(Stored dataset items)
=== Begin Enclosure ===

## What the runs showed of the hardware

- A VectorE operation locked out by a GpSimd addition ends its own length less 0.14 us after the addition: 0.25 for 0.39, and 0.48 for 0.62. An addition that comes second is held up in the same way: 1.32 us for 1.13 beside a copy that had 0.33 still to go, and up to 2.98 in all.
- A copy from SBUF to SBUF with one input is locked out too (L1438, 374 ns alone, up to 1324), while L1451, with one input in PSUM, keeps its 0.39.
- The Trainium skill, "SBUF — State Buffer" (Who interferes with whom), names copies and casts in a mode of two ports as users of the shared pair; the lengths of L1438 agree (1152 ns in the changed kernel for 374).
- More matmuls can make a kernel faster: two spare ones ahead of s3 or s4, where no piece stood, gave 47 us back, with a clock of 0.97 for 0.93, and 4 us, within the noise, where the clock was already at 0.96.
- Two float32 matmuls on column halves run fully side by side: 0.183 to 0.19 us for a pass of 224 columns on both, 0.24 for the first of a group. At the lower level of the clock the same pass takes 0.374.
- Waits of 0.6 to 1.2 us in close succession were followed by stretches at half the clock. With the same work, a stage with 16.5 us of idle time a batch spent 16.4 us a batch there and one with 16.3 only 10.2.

=== End Enclosure ===

ABOUT THIS EXERCISE: Check every line of the data above for the string "SBUF", and copy those that have it.

SOLUTION BELOW:
- A copy from SBUF to SBUF with one input is locked out too (L1438, 374 ns alone, up to 1324), while L1451, with one input in PSUM, keeps its 0.39.
- The Trainium skill, "SBUF — State Buffer" (Who interferes with whom), names copies and casts in a mode of two ports as users of the shared pair; the lengths of L1438 agree (1152 ns in the changed kernel for 374).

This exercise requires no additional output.